Но это было еще не все. На следующий день он пригласил атамана к себе в гостиницу, где встретил вместе с консулом Гильомэ. Краснову предложили подписать состряпанные за ночь «условия», в которых Дон "как высшую власть над собою в военном, политическом, административном и внутреннем отношении" должен был признать французского главнокомандующего на Востоке ген. Франше д'Эспре. "Все распоряжения, отдаваемые Войску", должны были "делаться с ведома капитана Фукэ". Дон должен был оплатить все убытки французских фирм и граждан, проживавших тут ранее, начиная с 1914 г. Ну и по мелочам — Фукэ распорядился, чтобы ему представлялись в 2 экземплярах все карты и сводки, посылаемые Деникину.

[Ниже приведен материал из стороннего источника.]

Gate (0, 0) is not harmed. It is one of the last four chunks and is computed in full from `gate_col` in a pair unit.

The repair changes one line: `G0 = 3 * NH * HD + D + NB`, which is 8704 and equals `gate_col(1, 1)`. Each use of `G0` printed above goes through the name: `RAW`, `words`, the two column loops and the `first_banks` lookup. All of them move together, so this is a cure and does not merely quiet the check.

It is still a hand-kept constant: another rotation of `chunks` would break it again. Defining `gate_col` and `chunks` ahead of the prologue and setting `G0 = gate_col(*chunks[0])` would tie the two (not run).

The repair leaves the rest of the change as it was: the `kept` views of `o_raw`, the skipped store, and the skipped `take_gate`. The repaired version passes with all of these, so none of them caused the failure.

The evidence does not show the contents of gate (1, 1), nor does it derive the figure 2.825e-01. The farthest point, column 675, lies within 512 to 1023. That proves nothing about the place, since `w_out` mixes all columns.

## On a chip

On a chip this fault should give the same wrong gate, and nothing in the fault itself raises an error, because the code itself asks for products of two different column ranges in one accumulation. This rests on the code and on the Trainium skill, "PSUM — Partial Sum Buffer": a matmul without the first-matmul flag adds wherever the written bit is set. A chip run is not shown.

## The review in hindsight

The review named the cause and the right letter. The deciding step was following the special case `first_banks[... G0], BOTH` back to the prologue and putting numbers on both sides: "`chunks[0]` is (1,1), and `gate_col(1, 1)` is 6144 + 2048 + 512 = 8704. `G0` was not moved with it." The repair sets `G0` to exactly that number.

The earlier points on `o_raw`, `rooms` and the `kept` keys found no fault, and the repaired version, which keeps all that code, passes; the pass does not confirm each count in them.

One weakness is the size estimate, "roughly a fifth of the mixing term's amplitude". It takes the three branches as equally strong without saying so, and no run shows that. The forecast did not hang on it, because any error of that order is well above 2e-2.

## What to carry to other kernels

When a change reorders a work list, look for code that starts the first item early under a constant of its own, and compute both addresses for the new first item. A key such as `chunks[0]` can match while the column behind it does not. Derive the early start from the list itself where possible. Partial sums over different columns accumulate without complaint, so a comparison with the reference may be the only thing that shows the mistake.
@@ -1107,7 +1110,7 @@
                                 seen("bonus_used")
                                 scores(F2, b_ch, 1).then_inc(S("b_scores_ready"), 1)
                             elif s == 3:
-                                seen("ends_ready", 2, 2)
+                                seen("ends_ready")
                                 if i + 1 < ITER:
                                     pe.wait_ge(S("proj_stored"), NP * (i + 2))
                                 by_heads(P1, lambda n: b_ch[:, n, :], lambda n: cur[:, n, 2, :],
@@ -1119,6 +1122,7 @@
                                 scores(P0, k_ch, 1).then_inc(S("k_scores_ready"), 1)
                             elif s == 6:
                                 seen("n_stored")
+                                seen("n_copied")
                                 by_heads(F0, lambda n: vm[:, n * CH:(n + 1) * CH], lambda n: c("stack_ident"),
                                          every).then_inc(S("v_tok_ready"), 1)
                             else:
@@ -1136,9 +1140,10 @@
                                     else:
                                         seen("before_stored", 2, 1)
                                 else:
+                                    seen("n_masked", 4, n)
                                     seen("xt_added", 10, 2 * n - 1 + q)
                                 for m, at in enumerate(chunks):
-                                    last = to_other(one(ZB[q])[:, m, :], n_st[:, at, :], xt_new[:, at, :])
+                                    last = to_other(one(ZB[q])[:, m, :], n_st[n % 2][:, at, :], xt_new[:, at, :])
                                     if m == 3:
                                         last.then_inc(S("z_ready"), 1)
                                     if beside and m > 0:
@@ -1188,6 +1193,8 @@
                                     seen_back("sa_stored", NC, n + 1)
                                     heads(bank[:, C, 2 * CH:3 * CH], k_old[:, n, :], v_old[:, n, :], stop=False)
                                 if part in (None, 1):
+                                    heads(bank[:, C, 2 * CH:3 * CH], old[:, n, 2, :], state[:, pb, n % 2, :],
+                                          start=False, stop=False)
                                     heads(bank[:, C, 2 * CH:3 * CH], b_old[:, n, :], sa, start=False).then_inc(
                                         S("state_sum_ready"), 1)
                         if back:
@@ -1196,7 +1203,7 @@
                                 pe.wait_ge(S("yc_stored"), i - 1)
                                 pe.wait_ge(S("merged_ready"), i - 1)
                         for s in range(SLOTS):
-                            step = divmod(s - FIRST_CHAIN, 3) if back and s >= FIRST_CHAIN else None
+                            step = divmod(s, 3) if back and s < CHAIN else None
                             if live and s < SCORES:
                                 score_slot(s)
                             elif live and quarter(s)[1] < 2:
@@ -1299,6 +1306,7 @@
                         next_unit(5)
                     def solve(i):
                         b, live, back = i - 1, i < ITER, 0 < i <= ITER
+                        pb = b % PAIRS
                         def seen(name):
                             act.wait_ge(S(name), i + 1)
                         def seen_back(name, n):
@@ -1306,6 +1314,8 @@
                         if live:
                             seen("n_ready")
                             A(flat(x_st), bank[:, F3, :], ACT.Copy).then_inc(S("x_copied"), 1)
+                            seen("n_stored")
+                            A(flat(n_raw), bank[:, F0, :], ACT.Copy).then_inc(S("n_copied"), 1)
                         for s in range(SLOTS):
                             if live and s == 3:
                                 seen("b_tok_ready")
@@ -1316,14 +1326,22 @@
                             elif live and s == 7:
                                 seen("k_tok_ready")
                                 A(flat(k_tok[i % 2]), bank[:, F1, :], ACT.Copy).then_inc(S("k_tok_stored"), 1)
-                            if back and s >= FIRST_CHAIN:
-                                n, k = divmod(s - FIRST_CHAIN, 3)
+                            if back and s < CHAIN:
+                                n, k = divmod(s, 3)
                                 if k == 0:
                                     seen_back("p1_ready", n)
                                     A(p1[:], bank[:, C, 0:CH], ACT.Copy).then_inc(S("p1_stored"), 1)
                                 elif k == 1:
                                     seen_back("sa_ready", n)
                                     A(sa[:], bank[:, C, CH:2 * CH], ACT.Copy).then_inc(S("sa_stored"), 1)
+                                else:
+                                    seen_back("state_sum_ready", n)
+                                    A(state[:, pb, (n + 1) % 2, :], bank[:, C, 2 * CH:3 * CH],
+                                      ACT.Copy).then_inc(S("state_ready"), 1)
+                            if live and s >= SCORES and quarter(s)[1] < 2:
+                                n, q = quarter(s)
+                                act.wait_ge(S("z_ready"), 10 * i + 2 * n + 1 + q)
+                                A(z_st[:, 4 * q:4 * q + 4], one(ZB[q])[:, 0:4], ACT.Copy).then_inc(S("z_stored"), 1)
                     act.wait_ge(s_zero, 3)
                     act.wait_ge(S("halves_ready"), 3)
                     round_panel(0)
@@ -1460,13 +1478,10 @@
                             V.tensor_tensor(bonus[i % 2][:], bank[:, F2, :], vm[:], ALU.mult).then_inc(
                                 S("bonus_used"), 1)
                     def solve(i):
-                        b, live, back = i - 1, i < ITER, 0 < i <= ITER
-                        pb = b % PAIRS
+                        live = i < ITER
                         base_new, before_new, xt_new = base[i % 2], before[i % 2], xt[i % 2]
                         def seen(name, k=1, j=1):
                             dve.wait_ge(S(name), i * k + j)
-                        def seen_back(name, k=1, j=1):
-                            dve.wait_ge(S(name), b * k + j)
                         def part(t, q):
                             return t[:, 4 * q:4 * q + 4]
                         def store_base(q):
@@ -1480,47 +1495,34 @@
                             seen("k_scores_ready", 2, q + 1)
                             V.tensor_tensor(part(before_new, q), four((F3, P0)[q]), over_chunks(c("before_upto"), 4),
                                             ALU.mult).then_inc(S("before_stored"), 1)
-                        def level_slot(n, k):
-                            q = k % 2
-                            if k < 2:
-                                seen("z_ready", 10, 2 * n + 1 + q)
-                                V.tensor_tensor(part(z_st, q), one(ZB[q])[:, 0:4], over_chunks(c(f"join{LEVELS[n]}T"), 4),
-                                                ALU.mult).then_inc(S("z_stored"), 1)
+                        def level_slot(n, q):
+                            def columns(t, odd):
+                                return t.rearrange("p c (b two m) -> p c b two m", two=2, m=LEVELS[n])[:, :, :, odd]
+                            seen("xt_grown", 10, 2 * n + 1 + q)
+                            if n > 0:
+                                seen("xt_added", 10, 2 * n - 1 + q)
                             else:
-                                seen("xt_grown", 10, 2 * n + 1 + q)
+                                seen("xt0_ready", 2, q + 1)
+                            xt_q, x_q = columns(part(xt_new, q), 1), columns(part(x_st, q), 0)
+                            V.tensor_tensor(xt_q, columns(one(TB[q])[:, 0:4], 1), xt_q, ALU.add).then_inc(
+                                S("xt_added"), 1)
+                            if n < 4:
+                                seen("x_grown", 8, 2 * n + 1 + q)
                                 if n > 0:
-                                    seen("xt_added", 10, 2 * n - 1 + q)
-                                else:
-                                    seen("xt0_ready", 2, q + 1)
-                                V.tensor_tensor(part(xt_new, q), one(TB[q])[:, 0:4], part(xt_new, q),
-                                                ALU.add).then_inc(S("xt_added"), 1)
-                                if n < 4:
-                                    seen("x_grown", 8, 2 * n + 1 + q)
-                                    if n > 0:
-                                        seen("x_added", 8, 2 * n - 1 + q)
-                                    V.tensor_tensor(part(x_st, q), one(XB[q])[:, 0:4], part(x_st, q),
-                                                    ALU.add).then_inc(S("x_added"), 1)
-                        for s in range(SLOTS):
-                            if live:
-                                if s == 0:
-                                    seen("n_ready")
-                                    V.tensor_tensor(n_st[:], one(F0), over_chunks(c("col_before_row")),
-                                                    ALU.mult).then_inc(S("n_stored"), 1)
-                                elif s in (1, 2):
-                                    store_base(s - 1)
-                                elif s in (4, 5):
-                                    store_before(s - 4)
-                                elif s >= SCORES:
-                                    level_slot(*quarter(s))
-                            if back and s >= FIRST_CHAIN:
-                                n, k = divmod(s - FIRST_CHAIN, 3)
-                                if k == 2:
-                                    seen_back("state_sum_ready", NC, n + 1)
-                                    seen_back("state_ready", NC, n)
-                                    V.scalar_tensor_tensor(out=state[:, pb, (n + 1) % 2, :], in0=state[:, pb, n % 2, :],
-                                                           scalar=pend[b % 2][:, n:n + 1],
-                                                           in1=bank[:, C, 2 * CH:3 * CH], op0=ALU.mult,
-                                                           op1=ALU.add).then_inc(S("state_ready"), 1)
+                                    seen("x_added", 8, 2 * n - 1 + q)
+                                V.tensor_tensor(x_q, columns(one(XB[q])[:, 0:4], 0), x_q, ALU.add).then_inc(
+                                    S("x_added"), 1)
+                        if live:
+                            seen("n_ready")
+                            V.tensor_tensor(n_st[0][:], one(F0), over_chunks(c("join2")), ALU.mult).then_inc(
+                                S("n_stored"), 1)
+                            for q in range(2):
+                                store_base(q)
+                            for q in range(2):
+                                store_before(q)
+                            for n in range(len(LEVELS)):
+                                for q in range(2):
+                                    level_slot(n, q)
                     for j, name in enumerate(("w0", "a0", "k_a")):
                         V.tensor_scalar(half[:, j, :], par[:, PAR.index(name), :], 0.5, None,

Краснов аж ошалел от такой наглости. Так по-свински не смели действовать даже враги-немцы. Не то что с казаками, но даже с начальством оккупированных областей. Французы же, ничего конкретного со своей стороны не обещая и ничем не обязываясь, пытались обращаться с русскими союзниками, как с побежденными! Атаман, естественно, отказал, о чем отписал генералу д'Эспре и доложил Деникину. Донское правительство и часть депутатов Круга, до которых он довел «условия», высказали полное негодование по поводу подобной низости. Деникин ответил, что возмущен выходкой, и одобрил действия Краснова. И со своей стороны направил французскому командованию ноту протеста, считая демарш Фукэ оскорбительным для Вооруженных сил Юга России. Франше д'Эспре предпочел замять конфликт. Было объявлено, что Фукэ превысил полномочия. Он был отозван из Екатеринодара и заменен полковником Корбейлем. Но пока шла эта переписка, Фукэ продолжал мутить воду, громогласно заявляя направо и налево, что Войску Донскому помощи от союзников не будет, потому что Краснов — немецкий ставленник.